Exercise |
If a line of the records holds the word "exponentials", copy it out.
------ Input data
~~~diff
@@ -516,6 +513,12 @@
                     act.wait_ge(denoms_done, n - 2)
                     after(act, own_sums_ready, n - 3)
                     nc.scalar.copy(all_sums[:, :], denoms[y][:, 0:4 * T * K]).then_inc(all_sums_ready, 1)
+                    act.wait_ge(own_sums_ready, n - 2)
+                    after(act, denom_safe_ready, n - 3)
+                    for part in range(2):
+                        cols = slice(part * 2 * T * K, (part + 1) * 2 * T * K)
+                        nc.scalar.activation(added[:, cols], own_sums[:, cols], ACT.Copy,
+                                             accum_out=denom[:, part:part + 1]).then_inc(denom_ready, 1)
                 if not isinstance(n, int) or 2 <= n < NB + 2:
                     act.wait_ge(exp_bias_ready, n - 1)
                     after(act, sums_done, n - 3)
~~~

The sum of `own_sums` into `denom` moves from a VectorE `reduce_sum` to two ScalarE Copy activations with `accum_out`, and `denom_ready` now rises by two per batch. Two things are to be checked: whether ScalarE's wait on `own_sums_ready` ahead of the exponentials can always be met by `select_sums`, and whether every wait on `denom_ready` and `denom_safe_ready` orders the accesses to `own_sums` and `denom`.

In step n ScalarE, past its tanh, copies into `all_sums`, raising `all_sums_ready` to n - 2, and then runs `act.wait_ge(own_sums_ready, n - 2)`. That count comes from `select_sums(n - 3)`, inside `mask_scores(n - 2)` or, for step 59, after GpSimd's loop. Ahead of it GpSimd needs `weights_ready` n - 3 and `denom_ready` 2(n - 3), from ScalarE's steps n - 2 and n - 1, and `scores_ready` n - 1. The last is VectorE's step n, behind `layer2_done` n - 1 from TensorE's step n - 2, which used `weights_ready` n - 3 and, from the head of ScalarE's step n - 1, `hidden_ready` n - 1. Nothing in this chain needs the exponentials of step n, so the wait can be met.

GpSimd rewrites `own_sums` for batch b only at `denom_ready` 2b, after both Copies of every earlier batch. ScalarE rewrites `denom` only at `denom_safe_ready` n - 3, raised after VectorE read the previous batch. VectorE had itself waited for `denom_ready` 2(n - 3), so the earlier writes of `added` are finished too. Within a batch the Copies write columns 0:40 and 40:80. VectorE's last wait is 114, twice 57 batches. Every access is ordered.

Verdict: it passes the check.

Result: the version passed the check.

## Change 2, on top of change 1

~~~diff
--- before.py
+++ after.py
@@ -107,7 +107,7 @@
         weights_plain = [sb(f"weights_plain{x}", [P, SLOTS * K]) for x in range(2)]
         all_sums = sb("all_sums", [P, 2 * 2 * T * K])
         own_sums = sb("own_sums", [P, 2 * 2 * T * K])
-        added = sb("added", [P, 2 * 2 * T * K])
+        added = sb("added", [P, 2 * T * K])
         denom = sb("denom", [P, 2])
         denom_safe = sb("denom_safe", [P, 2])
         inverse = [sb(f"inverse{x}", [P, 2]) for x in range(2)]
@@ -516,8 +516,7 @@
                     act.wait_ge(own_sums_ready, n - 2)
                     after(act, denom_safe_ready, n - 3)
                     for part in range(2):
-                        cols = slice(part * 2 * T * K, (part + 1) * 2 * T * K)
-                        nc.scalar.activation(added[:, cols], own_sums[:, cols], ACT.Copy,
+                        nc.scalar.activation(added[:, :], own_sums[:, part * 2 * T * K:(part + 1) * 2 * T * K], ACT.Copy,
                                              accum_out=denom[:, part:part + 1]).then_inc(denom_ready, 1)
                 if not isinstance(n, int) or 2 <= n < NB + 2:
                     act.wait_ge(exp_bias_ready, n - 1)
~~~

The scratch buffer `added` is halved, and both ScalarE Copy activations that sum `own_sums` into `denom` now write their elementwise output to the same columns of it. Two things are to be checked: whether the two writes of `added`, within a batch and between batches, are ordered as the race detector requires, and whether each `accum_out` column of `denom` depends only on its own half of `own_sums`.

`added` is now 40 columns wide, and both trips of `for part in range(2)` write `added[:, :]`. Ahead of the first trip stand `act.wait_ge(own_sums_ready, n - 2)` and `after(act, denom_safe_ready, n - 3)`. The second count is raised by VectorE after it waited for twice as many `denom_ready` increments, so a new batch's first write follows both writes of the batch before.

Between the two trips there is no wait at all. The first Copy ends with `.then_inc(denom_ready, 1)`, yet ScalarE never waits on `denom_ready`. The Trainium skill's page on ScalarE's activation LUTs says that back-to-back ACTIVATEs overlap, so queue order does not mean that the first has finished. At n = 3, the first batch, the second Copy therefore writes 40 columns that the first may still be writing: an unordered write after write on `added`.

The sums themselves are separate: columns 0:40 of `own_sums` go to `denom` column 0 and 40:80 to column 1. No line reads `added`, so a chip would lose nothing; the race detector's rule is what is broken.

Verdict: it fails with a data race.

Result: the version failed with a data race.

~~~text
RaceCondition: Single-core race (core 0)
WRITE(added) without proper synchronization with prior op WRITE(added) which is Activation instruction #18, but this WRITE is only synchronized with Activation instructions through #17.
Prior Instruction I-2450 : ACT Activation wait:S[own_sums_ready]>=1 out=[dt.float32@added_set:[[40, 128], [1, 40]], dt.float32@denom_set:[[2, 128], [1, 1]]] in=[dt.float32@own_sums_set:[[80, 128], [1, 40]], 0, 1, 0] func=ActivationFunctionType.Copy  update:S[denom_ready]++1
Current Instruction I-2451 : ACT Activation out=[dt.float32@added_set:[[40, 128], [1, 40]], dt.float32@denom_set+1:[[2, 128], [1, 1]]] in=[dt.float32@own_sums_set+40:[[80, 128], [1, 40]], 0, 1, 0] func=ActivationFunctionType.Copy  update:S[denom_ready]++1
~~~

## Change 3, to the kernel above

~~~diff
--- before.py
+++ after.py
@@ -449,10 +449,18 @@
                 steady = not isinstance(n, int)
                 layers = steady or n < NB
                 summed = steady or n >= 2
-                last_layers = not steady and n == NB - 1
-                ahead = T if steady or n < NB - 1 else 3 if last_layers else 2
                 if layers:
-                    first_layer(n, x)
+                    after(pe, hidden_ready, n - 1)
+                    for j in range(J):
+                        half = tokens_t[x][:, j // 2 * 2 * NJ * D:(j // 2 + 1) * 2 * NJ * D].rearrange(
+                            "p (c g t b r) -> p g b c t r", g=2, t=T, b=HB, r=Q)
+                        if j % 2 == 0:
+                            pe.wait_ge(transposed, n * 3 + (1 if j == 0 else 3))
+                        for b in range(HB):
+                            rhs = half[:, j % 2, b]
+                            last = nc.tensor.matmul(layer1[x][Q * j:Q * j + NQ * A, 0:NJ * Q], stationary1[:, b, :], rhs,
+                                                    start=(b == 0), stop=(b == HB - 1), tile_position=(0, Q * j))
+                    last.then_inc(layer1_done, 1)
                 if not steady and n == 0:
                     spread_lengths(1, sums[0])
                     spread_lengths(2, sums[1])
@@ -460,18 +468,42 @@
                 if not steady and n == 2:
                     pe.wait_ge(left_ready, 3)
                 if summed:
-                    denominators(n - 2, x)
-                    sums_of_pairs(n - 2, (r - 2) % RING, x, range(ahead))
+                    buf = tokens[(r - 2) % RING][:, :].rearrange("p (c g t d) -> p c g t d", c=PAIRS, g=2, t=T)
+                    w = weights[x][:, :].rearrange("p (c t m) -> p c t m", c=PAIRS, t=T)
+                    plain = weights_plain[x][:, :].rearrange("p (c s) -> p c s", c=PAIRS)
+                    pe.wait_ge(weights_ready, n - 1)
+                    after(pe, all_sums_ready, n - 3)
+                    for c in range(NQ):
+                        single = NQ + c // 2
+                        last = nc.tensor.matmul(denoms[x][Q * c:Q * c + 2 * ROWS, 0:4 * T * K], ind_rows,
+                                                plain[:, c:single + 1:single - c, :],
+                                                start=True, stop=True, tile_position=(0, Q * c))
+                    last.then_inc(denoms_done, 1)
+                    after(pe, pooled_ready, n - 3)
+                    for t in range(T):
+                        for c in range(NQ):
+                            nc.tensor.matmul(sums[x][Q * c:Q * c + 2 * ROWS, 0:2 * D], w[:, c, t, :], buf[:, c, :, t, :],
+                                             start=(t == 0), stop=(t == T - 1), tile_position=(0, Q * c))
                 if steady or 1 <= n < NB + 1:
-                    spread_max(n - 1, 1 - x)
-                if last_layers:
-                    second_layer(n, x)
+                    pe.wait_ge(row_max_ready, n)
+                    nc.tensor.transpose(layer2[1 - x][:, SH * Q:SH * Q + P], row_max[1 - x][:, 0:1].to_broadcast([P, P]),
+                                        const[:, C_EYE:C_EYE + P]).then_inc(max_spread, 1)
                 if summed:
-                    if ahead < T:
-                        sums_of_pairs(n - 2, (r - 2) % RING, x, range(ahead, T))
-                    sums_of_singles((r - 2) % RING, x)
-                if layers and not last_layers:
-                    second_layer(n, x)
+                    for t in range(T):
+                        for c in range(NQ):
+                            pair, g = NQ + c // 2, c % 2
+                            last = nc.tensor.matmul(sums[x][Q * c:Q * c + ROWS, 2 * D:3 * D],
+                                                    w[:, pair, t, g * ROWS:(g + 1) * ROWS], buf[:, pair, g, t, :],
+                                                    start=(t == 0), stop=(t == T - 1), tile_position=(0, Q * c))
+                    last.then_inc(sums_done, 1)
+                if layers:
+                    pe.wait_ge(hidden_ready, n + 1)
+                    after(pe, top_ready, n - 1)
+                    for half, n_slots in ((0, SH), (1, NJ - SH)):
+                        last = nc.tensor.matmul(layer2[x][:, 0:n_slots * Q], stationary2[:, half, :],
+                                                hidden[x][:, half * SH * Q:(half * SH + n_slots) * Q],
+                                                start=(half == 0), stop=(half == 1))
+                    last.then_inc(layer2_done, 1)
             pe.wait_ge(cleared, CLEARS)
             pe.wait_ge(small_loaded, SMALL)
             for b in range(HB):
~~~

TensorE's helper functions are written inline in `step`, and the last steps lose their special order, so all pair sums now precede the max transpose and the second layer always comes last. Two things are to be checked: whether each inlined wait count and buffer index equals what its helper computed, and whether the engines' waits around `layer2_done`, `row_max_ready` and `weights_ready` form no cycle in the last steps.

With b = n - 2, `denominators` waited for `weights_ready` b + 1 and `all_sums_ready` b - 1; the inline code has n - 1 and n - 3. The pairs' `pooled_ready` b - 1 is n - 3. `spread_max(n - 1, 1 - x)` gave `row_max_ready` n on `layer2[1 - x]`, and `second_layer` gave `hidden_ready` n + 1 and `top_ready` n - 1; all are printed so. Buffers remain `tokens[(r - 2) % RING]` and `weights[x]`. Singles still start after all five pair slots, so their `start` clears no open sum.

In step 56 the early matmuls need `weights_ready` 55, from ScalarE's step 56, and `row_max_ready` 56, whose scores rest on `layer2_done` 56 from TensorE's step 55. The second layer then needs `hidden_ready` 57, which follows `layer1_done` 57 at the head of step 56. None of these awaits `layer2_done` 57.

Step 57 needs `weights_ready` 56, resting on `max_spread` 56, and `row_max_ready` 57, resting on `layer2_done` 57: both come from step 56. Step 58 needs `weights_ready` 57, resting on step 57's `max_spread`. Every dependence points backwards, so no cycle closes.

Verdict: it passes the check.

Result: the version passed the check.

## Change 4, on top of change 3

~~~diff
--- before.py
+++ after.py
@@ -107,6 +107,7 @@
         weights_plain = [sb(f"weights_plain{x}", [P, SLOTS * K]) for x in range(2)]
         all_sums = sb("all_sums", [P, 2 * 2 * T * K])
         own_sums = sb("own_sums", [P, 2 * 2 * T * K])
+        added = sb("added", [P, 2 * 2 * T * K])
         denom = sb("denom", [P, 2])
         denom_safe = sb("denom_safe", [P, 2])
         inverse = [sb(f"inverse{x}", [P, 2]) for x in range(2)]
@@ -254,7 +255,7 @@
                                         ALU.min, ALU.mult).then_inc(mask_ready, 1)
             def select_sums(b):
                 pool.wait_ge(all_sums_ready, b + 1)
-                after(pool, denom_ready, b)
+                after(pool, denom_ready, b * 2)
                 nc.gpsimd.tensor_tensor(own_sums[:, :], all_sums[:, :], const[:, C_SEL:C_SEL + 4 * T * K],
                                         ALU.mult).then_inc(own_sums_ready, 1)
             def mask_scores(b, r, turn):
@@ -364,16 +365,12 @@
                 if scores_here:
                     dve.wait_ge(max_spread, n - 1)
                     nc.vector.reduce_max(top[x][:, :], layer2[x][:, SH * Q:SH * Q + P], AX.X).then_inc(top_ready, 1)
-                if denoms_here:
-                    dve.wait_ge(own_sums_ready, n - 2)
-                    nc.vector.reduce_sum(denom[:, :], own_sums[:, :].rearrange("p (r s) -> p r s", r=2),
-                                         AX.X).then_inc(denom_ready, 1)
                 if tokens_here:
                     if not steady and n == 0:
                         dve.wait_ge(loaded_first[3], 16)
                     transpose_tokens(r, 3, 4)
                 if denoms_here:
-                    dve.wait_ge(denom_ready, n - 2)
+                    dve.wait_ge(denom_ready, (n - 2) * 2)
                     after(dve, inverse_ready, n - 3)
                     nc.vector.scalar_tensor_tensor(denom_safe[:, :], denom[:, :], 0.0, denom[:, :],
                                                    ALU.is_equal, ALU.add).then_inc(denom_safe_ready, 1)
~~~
------------
Your response |
The sum of `own_sums` into `denom` moves from a VectorE `reduce_sum` to two ScalarE Copy activations with `accum_out`, and `denom_ready` now rises by two per batch. Two things are to be checked: whether ScalarE's wait on `own_sums_ready` ahead of the exponentials can always be met by `select_sums`, and whether every wait on `denom_ready` and `denom_safe_ready` orders the accesses to `own_sums` and `denom`.
In step n ScalarE, past its tanh, copies into `all_sums`, raising `all_sums_ready` to n - 2, and then runs `act.wait_ge(own_sums_ready, n - 2)`. That count comes from `select_sums(n - 3)`, inside `mask_scores(n - 2)` or, for step 59, after GpSimd's loop. Ahead of it GpSimd needs `weights_ready` n - 3 and `denom_ready` 2(n - 3), from ScalarE's steps n - 2 and n - 1, and `scores_ready` n - 1. The last is VectorE's step n, behind `layer2_done` n - 1 from TensorE's step n - 2, which used `weights_ready` n - 3 and, from the head of ScalarE's step n - 1, `hidden_ready` n - 1. Nothing in this chain needs the exponentials of step n, so the wait can be met.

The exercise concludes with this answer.